Now more than ever, standardized testing has faced an existential demise. Once hegemonic in its usage, standardized tests such as the GRE are finally being dropped from college department admissions requirements. And while the private Educational Testing Service (ETS), which runs the GRE, might be trying to convince the general public of the benefits of standardized testing to keep itself afloat, I’m here to tell you that it’s time to let it sink. Graduate admissions programs gain nothing from GRE requirements, and it’s time for universities to let go of the GRE for good.
It is clear to anyone studying for the GRE that its content is academically useless. The quantitative section is a painful recreation of high school math, forcing most undergraduates to conjure up years of now-forgotten math education in the span of mere months. The verbal section, likewise, is an idiotic attempt at getting applicants to either read horrifically easy passages or learn the abstract definitions of terms like “maladroit” and “quiescent.” The essays, perhaps the most redeemable aspect of the GRE, still function under the premise that, somehow, 30 minutes of writing will magically showcase an applicant’s analytical skills.
If graduate school is supposed to foster research creativity and critical thinking, then the GRE is the perfect testament against it. As the 2021 Princeton GRE Test Prep states right on page two, “the GRE assesses how well you will take the GRE.” Much like the traumatic SAT and ACT we all took back in high school, the GRE does nothing but serve as an educational time waster.

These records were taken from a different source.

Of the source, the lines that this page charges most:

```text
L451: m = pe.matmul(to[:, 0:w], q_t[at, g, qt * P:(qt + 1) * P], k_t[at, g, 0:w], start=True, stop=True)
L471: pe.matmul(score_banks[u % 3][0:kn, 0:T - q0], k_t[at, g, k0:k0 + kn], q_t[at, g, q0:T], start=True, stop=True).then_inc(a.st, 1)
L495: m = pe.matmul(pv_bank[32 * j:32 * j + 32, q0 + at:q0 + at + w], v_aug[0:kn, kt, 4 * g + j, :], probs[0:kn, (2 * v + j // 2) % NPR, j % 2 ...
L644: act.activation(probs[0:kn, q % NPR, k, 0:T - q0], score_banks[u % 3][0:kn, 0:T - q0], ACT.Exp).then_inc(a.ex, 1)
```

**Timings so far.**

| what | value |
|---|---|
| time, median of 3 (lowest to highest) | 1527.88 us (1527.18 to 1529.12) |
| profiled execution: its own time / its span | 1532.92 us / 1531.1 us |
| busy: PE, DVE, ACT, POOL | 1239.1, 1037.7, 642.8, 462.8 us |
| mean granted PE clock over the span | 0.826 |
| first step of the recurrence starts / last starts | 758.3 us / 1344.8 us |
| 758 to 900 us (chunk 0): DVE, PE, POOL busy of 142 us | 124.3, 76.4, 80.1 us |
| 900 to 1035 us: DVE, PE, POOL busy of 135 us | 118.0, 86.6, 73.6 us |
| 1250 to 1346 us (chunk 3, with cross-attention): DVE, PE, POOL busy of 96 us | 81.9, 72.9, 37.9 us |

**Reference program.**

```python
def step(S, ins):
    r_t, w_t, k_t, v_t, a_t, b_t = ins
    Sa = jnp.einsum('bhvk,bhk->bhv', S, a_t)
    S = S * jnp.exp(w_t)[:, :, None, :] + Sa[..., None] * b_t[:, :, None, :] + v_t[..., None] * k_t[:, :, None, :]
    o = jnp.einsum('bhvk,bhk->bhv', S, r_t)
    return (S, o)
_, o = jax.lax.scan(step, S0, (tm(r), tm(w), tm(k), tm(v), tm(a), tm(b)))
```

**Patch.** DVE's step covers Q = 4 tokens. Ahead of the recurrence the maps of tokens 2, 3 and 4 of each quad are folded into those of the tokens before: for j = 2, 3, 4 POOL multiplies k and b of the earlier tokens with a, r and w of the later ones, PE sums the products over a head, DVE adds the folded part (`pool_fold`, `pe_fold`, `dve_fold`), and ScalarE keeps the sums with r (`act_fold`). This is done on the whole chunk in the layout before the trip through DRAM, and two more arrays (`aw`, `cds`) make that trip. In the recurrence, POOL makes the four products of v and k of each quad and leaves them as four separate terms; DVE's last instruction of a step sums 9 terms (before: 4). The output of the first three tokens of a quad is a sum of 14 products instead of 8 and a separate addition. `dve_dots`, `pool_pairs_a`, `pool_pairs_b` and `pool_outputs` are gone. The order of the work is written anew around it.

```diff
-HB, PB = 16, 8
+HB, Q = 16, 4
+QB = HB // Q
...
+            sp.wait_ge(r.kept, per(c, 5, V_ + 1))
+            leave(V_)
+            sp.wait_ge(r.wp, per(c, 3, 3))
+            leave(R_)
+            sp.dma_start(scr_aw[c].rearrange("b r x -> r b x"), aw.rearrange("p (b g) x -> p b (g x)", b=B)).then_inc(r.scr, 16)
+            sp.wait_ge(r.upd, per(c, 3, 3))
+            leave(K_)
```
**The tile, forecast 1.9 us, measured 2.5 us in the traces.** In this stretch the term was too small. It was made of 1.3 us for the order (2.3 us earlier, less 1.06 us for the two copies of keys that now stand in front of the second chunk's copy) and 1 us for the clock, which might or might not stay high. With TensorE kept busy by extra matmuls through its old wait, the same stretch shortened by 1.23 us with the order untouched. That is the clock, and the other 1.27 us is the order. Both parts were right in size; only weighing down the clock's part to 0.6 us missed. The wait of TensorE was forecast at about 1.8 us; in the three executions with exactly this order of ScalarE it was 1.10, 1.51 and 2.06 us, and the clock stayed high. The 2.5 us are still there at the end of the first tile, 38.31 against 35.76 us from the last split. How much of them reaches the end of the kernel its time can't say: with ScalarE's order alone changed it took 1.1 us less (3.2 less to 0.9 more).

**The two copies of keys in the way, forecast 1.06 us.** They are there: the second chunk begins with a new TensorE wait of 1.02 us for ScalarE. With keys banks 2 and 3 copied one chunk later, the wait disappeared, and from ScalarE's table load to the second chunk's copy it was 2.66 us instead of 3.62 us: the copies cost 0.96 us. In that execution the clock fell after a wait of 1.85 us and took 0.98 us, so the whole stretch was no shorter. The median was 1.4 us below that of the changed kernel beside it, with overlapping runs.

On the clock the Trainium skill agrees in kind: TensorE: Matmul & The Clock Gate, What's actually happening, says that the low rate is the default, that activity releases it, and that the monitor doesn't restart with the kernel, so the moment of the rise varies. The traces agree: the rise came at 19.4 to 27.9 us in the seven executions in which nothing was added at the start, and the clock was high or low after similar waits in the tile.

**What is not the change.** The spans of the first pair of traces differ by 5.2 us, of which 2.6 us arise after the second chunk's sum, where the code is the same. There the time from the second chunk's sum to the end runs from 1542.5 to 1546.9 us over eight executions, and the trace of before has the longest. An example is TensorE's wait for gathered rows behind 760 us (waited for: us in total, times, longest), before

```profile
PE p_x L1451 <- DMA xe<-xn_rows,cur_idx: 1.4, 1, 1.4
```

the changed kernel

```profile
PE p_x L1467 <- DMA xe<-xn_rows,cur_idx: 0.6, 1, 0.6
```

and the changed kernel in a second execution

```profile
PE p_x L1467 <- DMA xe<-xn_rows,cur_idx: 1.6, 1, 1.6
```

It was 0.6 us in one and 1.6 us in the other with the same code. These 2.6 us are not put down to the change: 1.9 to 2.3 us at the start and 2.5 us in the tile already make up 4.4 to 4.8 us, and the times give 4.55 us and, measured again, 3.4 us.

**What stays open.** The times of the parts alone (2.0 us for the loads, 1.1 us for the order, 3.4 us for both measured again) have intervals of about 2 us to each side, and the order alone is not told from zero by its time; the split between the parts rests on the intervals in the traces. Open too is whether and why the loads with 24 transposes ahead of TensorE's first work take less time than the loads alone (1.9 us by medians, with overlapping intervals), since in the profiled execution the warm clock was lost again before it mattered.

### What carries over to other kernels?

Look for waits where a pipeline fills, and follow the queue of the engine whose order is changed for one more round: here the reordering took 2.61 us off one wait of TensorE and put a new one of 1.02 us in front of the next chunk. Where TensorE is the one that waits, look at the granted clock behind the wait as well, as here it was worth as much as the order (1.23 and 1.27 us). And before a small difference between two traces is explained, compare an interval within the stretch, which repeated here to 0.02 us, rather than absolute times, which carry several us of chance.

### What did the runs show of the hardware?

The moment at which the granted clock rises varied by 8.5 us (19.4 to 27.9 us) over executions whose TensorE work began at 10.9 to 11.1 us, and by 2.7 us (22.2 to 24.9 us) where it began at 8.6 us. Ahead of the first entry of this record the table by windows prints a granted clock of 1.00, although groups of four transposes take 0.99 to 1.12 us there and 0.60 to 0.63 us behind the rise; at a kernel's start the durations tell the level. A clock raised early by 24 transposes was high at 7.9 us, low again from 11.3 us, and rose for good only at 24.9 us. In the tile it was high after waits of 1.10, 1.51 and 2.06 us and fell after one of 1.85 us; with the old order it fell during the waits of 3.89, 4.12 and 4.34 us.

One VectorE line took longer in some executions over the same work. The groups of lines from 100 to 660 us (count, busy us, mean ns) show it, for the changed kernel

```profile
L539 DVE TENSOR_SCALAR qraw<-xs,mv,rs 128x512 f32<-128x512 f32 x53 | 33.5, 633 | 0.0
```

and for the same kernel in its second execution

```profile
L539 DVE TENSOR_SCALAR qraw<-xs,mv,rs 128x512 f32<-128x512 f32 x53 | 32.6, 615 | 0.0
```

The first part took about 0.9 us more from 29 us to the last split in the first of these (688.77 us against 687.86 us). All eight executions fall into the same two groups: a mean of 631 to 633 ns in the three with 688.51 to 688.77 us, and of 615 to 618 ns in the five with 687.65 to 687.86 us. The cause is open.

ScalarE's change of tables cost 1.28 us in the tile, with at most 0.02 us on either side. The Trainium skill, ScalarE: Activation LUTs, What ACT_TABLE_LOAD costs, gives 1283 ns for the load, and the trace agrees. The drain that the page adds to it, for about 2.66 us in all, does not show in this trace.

Maybe academia is a sham after all, considering that many universities, including NC State, have to rely on an useless test to measure our academic worth.
Let it be clear that I will be fair in my argument and say that there are a few benefits to standardized testing — as limp as they are. In an ideal setting, the GRE is a catch-all test for graduate admissions programs to know the academic background of students,— that is, if we ignore the fact that at no point whatsoever do undergraduate programs teach students GRE content.
Likewise, for careers that require a license, such as medical doctors, standardized testing makes sense. After all, you wouldn’t want your local physician to run diagnoses on outdated information. But most graduate programs are not trying to make you a physician, and besides, career-specific tests like USMLE exist for a reason.
The bigger slap in the face, however, is ETS’ “uncompromising commitment to equity and fairness.” Standardized testing, as we all know, is inherently unforgiving to any test-taker with a mental illness. Sprinkle in the daily stressors of adult life, such as work and undergraduate school, and graduate school feels less like your average application and more like a dance with death.
This discrepancy is even more obvious considering marginalized and lower-class students tend to fare worse in standardized testing due to a lack of educational resources. After all, a bloated SAT clone is nothing more than a Band-Aid trying to seal the gaping wounds economic inequality has inflicted on both marginalized communities and the current U.S. education system. If ETS really cared for equity and fairness, then it would start pressuring legislators for nationwide educational reform and bury the GRE deep underground.
And perhaps there was a time where I thought of graduate education — or university life, for that matter — as different, as more caring and liberating. But like all things, higher education does not exist in an utopian bubble, and the GRE continues to haunt universities like a ghost in dire need of an exorcism. Watching my peers, whom I know to be talented and love dearly, constantly crank out money to test preps only to feel barely average has made me cynical, but not hopeless. After all, in the aftermath of Betsy DeVos’ incompetent legacy, the sky’s the limit on our educational reforms.
With the GRE requirement already being optional this year due to COVID-19, NC State — and all universities for that matter — would do great to completely remove the GRE requirement from all graduate admissions requirements. Literally no one asked for the rotting corpse of the SAT to be putridly revived for higher education, and it’s safe to say that no one in the future will either.